This error indicates that the TLS certificate verification is failing because the certificate authority is unknown or the certificates have drifted out of sync. I checked my git history for both the talos/
directory and .sops.yaml
to find a known-good state (in my case, the original bootstrap commit).
2. Extracting the SOPS Age Key from Kubernetes
Since my age key wasn't in git (for good reason!), I needed to extract it from the running cluster. I listed secrets in the flux-system namespace:
kubectl get secrets -n flux-system
I found the sops-age
secret and extracted the key:
kubectl get secret sops-age -n flux-system -o jsonpath='{.data.age\.agekey}' | base64 -d
3. Putting the Age Key Where SOPS Expects It
SOPS expects the key at ~/.config/sops/age/keys.txt
, so I made sure it was there:
mkdir -p ~/.config/sops/age
echo "AGE-SECRET-KEY-1..." > ~/.config/sops/age/keys.txt
chmod 600 ~/.config/sops/age/keys.txt
4. Regenerating Talos Configuration
With the right key in place, I regenerated my Talos secrets and configs:
talosctl gen config my-cluster https://my-cluster-endpoint:6443
5. Updating My Local Talosctl Config
I copied the generated config to where talosctl expects it:
cp talosconfig ~/.talos/config
6. Testing the Dashboard
Moment of truth! I started the dashboard:
talosctl dashboard
And it worked! I could see my nodes and cluster health again.
7. Verifying the Fix
After following these steps, I ran talosctl dashboard
again. This time, the dashboard loaded successfully, and all nodes reported as healthy. For example, here's what I saw for one of my nodes:
worker-node-4 (v1.10.3): uptime 29m46s, 2x1.2GHz, 6.7 GiB RAM, PROCS 111, CPU 53.7%, RAM 37.4%
UUID: 82b59435-f740-39d9-1c769785e9518
CLUSTER: kubernetes (5 machines)
STAGE: Booting
READY: True
SECUREBOOT: False
TYPE: controlplane
HOST: worker-node-4
KUBELET: Healthy
APISERVER: Healthy
CONTROLLER-MANAGER: Healthy
SCHEDULER: Healthy
Logs: Only normal service startup messages, no certificate or handshake errors.

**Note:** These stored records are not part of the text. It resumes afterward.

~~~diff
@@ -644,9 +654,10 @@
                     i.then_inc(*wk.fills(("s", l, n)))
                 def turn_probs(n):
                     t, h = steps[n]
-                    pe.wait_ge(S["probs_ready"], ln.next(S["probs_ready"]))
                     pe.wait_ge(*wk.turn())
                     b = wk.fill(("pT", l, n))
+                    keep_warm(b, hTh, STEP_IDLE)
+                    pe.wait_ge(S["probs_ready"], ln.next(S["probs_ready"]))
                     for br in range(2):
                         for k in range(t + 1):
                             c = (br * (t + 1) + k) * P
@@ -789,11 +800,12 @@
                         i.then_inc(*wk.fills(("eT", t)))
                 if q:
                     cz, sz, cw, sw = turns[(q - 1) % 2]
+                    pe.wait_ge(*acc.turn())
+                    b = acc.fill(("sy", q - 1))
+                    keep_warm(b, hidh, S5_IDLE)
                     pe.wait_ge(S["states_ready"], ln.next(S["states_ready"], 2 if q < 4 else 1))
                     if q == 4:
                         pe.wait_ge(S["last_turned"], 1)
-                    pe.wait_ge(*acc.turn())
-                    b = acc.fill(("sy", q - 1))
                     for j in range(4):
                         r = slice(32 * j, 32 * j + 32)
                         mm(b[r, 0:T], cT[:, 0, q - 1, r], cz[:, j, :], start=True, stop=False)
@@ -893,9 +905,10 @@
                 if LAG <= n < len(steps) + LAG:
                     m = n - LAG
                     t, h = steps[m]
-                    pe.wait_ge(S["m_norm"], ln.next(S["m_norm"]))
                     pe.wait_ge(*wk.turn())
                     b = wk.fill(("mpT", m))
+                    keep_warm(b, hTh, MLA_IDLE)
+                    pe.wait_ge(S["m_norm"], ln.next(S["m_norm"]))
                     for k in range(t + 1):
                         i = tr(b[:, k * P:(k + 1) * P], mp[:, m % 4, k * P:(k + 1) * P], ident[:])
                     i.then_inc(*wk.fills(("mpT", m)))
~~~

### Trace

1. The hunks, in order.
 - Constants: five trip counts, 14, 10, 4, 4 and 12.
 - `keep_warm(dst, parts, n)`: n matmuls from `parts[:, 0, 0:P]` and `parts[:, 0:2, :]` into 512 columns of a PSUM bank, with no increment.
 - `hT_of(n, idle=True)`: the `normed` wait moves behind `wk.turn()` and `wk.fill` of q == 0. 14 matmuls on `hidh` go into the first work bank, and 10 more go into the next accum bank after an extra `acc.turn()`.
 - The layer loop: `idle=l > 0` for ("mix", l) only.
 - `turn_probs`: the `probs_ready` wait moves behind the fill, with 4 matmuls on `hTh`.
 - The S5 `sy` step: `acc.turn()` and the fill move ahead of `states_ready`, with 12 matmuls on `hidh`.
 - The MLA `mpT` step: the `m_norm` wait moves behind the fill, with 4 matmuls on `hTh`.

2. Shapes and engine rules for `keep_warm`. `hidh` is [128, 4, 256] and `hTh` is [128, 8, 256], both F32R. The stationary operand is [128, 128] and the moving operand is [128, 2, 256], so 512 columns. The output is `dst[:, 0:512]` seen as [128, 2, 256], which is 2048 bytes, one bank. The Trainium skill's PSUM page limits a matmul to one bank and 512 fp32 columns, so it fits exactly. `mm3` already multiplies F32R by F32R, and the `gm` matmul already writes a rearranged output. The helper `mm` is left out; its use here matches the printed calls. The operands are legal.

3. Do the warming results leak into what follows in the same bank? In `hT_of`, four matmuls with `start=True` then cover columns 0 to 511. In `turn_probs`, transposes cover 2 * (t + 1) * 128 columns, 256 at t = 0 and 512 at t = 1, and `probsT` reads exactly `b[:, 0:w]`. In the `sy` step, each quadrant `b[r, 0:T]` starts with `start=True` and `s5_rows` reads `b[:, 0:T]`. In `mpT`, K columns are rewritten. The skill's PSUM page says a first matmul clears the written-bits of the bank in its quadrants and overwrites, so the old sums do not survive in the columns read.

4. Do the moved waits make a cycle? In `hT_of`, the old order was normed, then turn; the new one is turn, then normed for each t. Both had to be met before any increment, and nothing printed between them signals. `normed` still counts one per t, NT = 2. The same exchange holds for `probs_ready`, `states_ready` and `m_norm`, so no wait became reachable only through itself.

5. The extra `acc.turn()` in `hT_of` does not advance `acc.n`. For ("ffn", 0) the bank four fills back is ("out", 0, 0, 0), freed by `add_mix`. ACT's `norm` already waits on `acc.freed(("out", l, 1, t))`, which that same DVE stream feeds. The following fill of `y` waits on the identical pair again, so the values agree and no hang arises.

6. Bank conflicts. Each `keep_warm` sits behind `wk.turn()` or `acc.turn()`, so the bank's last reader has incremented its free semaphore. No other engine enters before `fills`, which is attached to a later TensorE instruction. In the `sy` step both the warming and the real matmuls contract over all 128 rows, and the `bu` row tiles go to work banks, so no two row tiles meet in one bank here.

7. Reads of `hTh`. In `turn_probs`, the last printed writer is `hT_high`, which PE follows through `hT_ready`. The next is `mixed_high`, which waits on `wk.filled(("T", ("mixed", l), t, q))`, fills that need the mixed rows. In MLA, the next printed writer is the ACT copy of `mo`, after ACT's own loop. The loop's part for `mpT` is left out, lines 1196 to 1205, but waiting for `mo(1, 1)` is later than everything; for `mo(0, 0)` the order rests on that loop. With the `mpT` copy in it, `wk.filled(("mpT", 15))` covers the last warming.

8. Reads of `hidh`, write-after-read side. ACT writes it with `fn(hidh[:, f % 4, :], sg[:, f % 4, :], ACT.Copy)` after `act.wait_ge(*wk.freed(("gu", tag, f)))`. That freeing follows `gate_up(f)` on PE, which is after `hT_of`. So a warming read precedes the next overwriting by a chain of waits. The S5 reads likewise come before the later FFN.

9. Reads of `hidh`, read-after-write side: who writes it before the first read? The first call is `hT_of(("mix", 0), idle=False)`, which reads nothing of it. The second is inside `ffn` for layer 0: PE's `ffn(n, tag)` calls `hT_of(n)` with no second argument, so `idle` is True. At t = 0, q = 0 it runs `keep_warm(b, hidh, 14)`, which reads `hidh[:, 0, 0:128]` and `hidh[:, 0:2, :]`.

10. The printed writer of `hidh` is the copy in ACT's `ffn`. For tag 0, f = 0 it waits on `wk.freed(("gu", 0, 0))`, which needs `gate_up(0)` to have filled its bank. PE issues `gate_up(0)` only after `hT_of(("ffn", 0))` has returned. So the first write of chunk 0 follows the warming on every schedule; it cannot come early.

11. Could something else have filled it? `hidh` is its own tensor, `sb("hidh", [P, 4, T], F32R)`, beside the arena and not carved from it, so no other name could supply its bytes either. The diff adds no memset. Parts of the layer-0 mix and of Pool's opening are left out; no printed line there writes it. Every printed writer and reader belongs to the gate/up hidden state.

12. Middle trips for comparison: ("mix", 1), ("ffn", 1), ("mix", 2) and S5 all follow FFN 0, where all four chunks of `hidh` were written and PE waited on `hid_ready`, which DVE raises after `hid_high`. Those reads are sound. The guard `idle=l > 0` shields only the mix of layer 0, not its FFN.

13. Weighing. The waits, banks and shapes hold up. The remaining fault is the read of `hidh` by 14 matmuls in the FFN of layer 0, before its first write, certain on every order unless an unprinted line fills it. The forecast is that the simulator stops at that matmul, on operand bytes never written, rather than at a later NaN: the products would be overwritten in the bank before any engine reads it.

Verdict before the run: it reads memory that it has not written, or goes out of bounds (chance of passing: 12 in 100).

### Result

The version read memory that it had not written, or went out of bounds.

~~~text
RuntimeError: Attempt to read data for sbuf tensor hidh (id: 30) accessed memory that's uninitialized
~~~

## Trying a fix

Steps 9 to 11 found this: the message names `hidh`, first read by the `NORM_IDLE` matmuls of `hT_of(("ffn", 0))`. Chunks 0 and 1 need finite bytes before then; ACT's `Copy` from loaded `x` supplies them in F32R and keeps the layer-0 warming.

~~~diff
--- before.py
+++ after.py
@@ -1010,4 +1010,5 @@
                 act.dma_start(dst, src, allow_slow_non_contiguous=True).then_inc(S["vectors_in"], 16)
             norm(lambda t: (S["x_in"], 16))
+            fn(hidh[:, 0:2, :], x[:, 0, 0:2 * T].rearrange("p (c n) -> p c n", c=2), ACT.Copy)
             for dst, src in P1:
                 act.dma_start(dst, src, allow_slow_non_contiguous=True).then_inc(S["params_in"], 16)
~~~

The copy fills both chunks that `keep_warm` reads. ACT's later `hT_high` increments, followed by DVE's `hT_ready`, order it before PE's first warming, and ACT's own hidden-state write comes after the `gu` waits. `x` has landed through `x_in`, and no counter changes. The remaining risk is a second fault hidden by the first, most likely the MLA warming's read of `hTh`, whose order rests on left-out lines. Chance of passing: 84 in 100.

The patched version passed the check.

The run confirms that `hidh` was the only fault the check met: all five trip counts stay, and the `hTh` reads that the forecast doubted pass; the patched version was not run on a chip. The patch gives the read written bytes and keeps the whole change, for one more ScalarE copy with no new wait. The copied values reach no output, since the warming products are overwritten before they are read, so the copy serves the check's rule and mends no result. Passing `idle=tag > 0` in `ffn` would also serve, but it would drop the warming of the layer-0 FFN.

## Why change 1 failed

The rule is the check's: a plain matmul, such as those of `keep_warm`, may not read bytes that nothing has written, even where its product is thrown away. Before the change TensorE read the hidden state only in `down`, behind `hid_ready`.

This confirmed that the TLS/certificate issue was resolved and my cluster was healthy again. The dashboard showed all nodes and services as expected.
Lessons Learned
- Always back up your age key somewhere safe, but not in git.
- If you lose the key, you can often recover it from the cluster's secrets.
- Regenerating Talos configs is painless if your secrets and keys are in sync.
This process saved me from a full cluster rebuild. If you're running Talos and SOPS, keep your keys safe and your configs versioned—you'll thank yourself later!